Tickets are FREE but booking is essential. Please contact Surrey History Centre,
130 Goldsworth Road, Woking, Surrey, GU21 6ND
01483-518737
shs@surreycc.gov.uk www.surreycc.gov.uk/surreyhistorycentre








Image: ‘Highlanders and Dogras in a trench with dugouts’ [Fauquissart, France]. Girdwood, H.D. Record of the Indian Army in Europe during the First World War. BL: Photo24/(294)

Friday, 29 October 2010

Liberté : a talk on Noor Inayat Khan GC (1914-1944)

Thursday 11th November 2010, 6:30 pm, Winstanley Lecture Theatre, Trinity College, Cambridge.

Liberté ; a talk on Noor Inayat Khan GC (1914-1944) by Shrabani Basu, author of Spy Princess: the life of Noor Inayat Khan.

Noor was an SOE agent in the Second World War. She was the first woman radio operator to be infiltrated into occupied France and helped the Resistance. She was betrayed, captured and executed in Dachau Concentration camp. Britain posthumously awarded her the George Cross.

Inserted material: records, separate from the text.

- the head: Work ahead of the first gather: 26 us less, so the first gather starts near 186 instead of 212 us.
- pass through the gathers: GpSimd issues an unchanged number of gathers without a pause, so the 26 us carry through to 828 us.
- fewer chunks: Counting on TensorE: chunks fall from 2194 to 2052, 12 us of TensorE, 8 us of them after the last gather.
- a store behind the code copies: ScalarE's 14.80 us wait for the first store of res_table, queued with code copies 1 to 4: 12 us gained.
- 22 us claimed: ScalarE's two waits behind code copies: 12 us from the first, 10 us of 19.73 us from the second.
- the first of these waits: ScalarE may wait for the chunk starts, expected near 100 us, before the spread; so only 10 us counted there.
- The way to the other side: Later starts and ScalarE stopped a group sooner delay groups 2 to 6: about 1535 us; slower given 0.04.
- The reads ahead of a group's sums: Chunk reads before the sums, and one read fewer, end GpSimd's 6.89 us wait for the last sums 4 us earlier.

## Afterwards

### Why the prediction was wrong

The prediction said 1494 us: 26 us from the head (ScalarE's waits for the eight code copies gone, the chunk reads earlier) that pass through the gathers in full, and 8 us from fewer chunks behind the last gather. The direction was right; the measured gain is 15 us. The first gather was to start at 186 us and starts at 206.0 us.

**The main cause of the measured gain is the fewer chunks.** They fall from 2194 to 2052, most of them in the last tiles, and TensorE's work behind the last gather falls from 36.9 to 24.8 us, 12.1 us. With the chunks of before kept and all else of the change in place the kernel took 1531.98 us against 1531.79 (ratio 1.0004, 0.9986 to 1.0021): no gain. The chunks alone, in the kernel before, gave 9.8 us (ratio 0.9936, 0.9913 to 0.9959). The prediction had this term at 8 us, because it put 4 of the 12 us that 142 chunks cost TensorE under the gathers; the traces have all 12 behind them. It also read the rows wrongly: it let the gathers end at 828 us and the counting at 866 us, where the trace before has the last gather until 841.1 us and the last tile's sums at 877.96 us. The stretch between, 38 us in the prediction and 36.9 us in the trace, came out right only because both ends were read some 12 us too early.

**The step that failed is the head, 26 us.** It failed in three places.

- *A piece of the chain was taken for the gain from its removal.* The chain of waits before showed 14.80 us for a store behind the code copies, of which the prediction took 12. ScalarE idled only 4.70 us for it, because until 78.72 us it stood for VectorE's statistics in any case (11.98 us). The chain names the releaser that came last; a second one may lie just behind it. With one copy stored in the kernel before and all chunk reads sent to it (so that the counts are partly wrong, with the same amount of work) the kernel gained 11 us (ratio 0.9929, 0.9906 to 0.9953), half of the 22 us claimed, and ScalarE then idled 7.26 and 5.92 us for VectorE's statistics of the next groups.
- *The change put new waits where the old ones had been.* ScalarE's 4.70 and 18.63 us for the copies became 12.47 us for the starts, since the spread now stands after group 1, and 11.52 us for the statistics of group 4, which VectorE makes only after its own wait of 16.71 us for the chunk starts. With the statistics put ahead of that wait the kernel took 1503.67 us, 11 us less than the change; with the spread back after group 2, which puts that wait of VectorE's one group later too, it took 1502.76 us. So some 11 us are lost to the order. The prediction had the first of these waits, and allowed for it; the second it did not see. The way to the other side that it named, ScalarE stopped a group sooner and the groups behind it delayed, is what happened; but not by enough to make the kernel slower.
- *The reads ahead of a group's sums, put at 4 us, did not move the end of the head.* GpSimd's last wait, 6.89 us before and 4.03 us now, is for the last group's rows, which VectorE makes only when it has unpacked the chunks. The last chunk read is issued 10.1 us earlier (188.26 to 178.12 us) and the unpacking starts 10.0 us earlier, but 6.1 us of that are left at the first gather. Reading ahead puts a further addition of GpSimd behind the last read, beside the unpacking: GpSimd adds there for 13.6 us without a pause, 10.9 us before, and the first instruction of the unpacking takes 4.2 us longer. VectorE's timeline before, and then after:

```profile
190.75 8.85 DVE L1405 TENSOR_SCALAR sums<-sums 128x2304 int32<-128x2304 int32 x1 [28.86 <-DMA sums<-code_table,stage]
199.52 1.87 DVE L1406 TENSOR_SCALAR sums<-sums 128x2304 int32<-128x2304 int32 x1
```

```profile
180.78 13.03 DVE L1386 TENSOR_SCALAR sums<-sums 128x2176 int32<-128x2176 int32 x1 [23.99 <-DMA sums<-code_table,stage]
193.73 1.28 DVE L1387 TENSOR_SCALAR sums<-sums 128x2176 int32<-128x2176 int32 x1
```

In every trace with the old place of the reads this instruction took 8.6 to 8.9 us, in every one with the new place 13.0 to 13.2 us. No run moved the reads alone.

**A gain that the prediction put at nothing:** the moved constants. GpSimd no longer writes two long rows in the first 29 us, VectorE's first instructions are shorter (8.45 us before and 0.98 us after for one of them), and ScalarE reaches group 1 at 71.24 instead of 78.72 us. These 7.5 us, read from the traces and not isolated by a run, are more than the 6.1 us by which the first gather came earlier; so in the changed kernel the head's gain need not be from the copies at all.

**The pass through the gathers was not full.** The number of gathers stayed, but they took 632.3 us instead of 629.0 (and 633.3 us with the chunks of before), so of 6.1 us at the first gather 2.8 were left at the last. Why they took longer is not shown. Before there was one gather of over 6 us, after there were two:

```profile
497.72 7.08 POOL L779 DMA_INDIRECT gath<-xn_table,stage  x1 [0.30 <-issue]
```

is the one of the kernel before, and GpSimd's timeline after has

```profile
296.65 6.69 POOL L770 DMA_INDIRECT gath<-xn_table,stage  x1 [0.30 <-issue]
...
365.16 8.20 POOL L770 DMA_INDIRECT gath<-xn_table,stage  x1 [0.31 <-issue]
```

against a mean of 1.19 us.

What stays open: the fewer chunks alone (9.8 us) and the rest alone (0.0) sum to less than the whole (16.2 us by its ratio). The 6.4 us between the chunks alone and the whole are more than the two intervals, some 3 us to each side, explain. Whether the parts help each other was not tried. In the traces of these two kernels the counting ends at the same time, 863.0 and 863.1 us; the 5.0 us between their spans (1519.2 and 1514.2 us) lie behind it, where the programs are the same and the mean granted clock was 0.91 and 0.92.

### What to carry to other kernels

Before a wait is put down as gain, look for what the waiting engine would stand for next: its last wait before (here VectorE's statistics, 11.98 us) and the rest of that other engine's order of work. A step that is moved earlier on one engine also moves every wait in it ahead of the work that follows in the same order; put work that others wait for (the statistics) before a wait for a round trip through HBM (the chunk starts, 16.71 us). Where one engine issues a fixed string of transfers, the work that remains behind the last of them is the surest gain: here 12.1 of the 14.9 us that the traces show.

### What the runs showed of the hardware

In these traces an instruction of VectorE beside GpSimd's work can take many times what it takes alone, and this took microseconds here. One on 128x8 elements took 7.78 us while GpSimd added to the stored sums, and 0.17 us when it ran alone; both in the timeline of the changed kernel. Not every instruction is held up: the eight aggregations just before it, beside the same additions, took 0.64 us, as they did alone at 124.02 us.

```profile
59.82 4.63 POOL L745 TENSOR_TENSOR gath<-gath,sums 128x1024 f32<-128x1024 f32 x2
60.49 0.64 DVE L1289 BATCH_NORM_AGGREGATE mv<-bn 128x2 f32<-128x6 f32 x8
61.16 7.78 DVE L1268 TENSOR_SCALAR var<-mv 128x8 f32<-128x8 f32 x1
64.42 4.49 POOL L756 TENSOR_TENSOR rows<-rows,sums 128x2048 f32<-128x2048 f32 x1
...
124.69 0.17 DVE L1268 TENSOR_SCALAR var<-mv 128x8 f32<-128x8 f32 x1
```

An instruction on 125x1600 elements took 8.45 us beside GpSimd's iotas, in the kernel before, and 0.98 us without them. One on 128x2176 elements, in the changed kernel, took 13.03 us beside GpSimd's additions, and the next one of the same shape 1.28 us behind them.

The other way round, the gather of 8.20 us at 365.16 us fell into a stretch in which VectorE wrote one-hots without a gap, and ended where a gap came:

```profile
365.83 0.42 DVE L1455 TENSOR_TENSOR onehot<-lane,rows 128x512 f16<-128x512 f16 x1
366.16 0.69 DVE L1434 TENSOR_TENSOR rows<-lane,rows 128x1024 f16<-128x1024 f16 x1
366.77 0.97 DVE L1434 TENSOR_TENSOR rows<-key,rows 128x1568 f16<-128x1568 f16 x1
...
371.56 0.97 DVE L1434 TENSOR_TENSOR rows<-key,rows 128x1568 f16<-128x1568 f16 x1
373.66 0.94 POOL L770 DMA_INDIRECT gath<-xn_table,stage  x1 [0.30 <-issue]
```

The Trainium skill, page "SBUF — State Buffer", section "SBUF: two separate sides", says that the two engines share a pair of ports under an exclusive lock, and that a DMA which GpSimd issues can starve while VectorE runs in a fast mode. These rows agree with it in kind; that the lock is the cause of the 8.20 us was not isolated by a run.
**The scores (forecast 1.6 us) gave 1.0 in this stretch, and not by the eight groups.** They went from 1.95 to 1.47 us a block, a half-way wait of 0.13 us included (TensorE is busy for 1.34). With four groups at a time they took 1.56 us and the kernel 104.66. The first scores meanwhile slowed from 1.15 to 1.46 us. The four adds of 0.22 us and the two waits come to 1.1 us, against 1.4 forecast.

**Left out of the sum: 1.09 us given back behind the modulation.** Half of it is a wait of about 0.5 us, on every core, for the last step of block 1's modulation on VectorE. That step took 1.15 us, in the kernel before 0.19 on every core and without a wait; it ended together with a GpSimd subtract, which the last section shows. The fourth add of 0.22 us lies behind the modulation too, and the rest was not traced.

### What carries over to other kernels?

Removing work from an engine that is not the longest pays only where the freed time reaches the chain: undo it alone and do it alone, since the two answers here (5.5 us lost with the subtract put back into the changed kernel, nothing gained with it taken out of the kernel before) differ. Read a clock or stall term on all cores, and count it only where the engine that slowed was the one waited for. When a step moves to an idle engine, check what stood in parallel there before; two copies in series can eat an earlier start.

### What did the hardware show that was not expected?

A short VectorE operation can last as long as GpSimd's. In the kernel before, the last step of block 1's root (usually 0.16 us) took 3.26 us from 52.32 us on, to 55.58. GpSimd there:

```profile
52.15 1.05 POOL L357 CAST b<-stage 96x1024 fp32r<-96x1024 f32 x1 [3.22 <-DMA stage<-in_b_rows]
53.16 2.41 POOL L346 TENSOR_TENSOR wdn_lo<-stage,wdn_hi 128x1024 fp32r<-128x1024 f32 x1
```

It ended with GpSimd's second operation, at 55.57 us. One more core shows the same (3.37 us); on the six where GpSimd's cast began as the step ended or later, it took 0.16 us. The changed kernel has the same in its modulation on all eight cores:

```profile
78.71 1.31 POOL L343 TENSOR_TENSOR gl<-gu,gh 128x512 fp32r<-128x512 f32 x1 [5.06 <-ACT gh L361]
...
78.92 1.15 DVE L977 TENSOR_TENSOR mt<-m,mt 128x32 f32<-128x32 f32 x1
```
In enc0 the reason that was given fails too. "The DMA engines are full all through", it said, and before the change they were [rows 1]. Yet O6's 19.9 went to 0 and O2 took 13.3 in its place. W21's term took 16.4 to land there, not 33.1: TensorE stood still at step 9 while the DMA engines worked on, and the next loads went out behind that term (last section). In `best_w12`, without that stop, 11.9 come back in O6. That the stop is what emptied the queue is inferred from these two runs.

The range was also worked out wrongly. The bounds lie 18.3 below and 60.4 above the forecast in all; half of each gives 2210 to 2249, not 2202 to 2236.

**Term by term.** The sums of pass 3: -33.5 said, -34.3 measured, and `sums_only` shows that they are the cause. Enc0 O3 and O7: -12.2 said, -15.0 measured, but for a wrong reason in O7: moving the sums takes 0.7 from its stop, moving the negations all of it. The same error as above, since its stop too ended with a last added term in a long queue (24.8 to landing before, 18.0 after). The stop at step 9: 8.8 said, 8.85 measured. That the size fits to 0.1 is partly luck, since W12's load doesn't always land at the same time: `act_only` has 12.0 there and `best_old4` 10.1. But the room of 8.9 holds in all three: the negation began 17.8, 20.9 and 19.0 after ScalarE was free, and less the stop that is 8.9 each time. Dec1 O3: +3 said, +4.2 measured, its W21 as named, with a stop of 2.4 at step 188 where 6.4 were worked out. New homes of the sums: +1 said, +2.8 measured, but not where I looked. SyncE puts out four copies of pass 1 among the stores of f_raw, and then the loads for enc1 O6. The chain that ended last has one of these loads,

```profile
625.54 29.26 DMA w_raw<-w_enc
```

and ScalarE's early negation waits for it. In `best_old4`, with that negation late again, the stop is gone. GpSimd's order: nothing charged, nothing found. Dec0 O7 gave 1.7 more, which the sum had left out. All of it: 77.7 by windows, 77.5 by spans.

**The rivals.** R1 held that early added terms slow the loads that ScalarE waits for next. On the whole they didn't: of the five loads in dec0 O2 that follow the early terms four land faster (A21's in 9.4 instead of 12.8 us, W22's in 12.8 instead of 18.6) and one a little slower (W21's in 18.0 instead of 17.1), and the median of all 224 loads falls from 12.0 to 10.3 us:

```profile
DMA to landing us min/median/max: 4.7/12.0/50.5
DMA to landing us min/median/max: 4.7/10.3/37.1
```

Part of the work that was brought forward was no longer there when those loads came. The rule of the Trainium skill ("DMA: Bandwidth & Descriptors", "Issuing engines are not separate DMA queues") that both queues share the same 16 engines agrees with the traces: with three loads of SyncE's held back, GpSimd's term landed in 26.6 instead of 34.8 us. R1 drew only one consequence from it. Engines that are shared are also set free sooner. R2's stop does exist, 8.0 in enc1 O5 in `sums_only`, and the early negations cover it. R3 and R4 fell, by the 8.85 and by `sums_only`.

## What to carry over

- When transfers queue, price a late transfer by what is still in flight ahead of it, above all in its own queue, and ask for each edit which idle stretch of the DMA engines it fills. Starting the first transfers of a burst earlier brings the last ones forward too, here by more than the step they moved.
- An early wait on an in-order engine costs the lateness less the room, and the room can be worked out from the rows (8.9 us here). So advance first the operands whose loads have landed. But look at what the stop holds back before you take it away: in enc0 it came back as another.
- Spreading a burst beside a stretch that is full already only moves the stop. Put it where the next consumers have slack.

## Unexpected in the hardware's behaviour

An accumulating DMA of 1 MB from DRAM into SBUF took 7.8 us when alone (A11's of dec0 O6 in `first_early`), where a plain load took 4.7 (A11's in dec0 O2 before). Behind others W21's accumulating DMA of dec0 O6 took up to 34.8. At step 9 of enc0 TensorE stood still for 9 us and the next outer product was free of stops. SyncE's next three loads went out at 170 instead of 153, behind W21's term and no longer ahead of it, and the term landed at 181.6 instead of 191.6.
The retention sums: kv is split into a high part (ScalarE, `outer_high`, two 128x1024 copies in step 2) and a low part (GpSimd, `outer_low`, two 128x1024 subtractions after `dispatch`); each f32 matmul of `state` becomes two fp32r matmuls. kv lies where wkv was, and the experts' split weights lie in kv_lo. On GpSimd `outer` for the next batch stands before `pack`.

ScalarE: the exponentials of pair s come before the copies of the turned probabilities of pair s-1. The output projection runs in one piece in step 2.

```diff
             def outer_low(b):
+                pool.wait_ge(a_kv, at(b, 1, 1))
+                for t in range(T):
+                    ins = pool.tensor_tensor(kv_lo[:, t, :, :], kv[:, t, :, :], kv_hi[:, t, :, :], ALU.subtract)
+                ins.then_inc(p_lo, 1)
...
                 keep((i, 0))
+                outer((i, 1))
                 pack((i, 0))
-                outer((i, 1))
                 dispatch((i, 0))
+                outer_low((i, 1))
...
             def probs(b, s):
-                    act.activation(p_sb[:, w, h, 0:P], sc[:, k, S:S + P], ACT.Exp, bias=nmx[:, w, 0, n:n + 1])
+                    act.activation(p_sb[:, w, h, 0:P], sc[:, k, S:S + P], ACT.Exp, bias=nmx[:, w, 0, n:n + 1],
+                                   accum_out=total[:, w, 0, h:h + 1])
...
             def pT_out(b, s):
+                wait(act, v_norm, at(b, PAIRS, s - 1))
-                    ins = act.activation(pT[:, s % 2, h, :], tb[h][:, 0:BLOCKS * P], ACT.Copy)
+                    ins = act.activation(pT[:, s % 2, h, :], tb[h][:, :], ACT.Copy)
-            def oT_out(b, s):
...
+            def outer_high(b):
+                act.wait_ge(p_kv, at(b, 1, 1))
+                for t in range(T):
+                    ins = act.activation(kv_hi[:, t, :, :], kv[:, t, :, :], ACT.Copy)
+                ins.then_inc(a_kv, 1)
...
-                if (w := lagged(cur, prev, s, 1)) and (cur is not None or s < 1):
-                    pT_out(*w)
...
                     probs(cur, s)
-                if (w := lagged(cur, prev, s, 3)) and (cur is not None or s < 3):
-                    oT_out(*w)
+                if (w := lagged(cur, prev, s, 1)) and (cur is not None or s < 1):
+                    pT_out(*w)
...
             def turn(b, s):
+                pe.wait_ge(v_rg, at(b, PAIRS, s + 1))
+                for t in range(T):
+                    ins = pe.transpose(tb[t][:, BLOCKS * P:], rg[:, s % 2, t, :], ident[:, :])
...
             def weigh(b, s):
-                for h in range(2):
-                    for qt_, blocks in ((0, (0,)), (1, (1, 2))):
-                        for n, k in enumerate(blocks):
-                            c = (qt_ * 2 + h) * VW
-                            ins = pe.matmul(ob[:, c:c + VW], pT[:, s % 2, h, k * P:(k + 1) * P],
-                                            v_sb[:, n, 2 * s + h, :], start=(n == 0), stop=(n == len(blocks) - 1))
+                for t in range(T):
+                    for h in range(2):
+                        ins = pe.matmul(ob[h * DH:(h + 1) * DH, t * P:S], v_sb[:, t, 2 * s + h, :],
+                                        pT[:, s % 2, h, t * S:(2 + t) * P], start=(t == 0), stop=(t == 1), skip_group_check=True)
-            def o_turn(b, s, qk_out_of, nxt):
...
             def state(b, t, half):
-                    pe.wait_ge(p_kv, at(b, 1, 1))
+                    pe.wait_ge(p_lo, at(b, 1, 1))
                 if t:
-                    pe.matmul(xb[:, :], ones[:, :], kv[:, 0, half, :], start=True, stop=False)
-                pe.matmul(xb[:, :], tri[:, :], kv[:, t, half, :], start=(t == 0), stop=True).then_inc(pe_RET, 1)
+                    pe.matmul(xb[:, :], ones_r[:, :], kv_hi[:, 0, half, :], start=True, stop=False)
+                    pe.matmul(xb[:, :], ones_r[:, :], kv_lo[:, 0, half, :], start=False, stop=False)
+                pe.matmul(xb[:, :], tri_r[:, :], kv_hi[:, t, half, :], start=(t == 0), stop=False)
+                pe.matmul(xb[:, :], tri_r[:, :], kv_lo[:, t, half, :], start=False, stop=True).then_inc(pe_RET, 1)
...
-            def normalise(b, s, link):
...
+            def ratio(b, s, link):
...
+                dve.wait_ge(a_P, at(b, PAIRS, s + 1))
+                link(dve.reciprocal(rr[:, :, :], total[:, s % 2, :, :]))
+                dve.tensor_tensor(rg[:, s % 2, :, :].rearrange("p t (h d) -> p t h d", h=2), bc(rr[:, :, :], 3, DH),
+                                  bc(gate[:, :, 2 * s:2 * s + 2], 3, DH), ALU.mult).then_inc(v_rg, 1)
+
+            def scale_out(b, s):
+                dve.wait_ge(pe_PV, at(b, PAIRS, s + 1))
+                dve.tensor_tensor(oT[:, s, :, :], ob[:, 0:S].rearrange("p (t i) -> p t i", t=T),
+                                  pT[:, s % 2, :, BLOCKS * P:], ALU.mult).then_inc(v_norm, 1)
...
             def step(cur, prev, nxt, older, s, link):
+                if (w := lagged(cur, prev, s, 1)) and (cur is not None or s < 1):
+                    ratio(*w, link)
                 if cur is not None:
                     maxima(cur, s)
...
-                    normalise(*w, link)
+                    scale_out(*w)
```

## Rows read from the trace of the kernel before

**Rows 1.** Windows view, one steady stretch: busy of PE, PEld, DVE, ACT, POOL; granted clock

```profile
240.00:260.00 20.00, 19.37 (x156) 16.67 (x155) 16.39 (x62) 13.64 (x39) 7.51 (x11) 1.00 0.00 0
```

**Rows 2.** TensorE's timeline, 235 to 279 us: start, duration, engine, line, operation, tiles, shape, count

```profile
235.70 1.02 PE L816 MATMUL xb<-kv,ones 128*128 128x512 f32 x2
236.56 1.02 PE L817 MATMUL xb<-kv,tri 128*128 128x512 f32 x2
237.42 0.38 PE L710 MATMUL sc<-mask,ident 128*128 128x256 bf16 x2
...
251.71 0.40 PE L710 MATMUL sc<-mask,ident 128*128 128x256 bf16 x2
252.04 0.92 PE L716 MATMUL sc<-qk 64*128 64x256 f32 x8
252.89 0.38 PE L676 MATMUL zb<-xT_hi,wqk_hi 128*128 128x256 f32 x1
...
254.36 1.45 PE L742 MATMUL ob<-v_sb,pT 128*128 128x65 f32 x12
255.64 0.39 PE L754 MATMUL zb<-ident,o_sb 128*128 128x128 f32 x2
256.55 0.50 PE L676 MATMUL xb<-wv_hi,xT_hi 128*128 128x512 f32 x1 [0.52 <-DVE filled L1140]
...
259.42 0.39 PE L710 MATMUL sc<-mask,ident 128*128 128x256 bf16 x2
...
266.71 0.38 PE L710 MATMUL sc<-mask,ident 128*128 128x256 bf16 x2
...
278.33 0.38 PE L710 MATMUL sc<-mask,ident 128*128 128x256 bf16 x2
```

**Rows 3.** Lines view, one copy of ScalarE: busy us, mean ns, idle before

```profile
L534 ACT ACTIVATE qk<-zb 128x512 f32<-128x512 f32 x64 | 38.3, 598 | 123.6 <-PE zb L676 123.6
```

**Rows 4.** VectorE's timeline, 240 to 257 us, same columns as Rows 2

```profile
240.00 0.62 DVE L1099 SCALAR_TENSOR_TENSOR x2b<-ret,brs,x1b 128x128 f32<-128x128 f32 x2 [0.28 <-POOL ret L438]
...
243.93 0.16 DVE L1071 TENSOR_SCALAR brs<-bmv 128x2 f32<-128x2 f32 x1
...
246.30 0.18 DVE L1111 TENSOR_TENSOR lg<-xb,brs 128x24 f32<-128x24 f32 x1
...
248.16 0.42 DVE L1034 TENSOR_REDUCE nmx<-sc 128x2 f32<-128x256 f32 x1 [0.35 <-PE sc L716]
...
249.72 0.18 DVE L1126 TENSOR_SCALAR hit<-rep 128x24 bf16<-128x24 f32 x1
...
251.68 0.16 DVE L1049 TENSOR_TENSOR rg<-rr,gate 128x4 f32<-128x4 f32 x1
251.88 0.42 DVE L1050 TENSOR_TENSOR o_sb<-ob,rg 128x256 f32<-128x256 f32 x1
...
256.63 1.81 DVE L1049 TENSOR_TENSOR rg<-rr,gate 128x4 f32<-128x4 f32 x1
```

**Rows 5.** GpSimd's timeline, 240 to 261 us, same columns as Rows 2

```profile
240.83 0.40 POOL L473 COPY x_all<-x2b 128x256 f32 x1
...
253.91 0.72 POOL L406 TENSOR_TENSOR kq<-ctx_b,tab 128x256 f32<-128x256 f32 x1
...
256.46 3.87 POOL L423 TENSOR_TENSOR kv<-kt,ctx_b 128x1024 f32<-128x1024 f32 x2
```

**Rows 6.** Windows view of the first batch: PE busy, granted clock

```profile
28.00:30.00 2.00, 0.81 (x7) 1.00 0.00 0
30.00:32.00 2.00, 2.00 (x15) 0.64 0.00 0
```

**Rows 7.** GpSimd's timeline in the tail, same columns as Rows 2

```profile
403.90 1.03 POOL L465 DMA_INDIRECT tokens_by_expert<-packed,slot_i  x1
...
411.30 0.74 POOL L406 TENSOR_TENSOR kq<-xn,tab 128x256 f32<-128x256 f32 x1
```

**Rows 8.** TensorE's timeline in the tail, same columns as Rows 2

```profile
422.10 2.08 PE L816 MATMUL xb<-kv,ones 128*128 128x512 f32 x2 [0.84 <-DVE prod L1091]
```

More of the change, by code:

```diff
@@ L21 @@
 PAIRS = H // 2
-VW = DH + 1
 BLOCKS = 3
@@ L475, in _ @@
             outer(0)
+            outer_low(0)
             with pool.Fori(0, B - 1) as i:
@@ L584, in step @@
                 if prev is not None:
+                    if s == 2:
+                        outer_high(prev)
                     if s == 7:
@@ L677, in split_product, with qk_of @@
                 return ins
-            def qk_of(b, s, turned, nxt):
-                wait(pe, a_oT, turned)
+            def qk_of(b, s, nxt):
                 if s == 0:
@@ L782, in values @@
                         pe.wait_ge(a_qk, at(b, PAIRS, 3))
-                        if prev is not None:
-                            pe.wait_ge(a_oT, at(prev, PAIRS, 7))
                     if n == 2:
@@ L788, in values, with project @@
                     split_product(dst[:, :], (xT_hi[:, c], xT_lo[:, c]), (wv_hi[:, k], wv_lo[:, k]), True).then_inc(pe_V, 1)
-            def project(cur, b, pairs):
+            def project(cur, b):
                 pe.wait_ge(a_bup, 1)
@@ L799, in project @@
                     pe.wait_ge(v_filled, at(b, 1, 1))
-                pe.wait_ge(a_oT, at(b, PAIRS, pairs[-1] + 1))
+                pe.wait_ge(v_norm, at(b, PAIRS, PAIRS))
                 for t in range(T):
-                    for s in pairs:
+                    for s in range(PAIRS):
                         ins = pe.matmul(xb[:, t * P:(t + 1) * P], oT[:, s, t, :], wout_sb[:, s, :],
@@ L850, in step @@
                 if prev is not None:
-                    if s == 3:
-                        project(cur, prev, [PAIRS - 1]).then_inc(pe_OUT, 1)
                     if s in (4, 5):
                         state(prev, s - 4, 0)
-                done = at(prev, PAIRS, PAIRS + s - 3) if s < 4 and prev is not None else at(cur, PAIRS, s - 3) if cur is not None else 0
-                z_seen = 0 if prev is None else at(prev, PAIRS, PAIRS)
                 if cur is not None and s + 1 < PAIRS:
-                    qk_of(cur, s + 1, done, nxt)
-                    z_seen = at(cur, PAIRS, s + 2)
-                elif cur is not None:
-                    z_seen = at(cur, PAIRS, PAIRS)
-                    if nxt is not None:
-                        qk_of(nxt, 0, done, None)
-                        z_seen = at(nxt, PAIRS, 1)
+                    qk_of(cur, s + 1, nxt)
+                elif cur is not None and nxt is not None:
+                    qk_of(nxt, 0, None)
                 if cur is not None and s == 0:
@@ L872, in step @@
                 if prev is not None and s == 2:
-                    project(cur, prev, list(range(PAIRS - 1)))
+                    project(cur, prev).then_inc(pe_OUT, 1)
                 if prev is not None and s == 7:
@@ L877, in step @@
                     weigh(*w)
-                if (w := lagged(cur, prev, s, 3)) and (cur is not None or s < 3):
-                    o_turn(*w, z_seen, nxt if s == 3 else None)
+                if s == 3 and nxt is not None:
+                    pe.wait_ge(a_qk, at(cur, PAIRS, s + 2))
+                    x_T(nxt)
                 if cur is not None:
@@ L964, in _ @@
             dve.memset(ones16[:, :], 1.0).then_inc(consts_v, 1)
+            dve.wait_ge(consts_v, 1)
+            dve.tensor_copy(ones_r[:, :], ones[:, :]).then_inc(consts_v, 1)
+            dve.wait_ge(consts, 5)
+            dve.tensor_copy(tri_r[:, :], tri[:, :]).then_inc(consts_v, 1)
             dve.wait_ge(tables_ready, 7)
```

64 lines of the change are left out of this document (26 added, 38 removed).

Shrabani Basu published her biography of Noor Inayat Khan in 2006 and has since been campaigning for a personal memorial for Noor. Following an Early Day Motion in Parliament signed by 34 M.P.s and a signature campaign backed by Shami Chakrabarti and Gurinder Chadha, she got the go-ahead last month to install a bust of Noor Inayat Khan in Gordon Square, near the house where she lived. The permission was granted by the University of London, which owns Gordon Square. It will be the first memorial to an Asian woman in Britain.